Question

A Pew Internet and American Life Project survey found that 392 of 799 randomly selected teens reported texting with their friends every day. Calculate and interpret a 95% confidence interval for the population proportion p that would report texting with their friends every day.

Answer 1

To calculate a 95% confidence interval for the population proportion p in this case, we can use the formula: CI = p ± Z * sqrt((p * (1-p))/n).
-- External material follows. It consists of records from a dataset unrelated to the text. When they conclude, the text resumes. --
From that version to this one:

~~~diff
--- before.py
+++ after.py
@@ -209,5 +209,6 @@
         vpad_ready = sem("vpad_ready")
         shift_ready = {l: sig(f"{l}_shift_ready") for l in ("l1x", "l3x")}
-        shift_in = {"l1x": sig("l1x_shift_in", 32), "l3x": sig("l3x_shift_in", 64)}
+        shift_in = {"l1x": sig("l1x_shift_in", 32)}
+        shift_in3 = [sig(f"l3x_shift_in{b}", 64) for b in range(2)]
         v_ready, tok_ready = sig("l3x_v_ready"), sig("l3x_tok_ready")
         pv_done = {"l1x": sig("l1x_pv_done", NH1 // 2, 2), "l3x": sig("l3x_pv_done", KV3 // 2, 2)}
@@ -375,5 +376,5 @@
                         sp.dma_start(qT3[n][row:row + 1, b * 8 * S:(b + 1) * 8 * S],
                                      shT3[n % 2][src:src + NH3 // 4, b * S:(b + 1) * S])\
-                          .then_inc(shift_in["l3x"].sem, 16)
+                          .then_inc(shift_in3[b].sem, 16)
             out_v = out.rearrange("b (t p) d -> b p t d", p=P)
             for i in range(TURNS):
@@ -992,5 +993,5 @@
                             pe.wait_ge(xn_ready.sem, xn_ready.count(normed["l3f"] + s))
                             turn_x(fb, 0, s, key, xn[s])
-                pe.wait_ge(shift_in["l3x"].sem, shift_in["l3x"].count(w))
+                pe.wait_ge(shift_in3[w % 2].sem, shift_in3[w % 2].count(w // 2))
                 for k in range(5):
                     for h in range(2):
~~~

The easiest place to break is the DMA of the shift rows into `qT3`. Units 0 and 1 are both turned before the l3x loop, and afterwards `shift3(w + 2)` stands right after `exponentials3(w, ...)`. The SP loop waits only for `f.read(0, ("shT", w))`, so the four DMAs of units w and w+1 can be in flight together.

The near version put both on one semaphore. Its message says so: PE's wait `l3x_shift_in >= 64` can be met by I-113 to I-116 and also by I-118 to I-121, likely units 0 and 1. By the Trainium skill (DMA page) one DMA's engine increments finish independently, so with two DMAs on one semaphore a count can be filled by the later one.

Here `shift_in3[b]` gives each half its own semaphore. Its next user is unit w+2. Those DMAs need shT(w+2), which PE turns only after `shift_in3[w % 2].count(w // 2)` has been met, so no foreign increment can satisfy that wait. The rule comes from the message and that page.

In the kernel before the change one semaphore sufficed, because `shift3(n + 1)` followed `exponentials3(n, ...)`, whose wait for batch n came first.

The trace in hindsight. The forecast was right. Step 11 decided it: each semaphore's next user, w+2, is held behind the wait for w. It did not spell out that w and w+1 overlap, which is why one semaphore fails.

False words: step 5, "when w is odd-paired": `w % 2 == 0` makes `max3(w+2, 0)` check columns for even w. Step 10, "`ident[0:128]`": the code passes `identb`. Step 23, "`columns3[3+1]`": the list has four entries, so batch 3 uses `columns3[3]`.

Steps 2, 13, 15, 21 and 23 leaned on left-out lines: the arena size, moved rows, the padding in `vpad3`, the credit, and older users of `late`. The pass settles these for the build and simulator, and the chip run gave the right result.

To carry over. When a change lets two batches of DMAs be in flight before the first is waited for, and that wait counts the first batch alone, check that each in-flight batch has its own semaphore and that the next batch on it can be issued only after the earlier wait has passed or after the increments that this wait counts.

Plugging in the values, the confidence interval is: 0.4622 to 0.5189.

Step-by-step explanation:

To calculate a confidence interval for the population proportion p, we can use the formula:

CI = p ± Z * sqrt((p * (1-p))/n)

In this case, the sample proportion is 392/799 = 0.4906. We want a 95% confidence interval, so the Z-value is 1.96 (from a standard normal distribution). The sample size, n, is 799. Plugging these values into the formula, we get:

CI = 0.4906 ± 1.96 * sqrt((0.4906 * (1-0.4906))/799)

Calculating the values, we get:

CI = 0.4906 ± 0.0284

This means we can be 95% confident that the true proportion of teens who report texting with their friends every day is between 0.4622 and 0.5189.

Answer 2

Answer with explanation:

The confidence interval for population proportion (p) is given by :-

`\hat{p}\pm z^*\sqrt{\frac{\hat{p}(1-\hat{p})}{n}}`

, where
`\hat{p}` = sample proportion

n= Sample size

z*= Critical z-value.

Let p = population proportion of teens that would report texting with their friends every day.

As per given , we have

n=799

`\hat{p}=(392)/(799)=0.49`

Critical z value for 95% confidence = z* =1.96

Now , the 95% confidence interval for the population proportion p that would report texting with their friends every day. would be:

`0.49\pm 1.96\sqrt{(0.49(1-0.49))/(799)}`

`0.49\pm 1.96√(0.000312765957447)`

`0.49\pm 1.96(0.01768519)`

`0.49\pm 0.03466 =(0.49-0.03466,\ 0.49+0.03466)`

`=(0.45534,\ 0.52466)\approx(0.46,\ 0.52)`

95% confidence interval for the population proportion p: (0.46, 0.52)

Interpretation: We are 95% confident that the true population proportion p of teens that would report texting with their friends every day lies in (0.46, 0.52).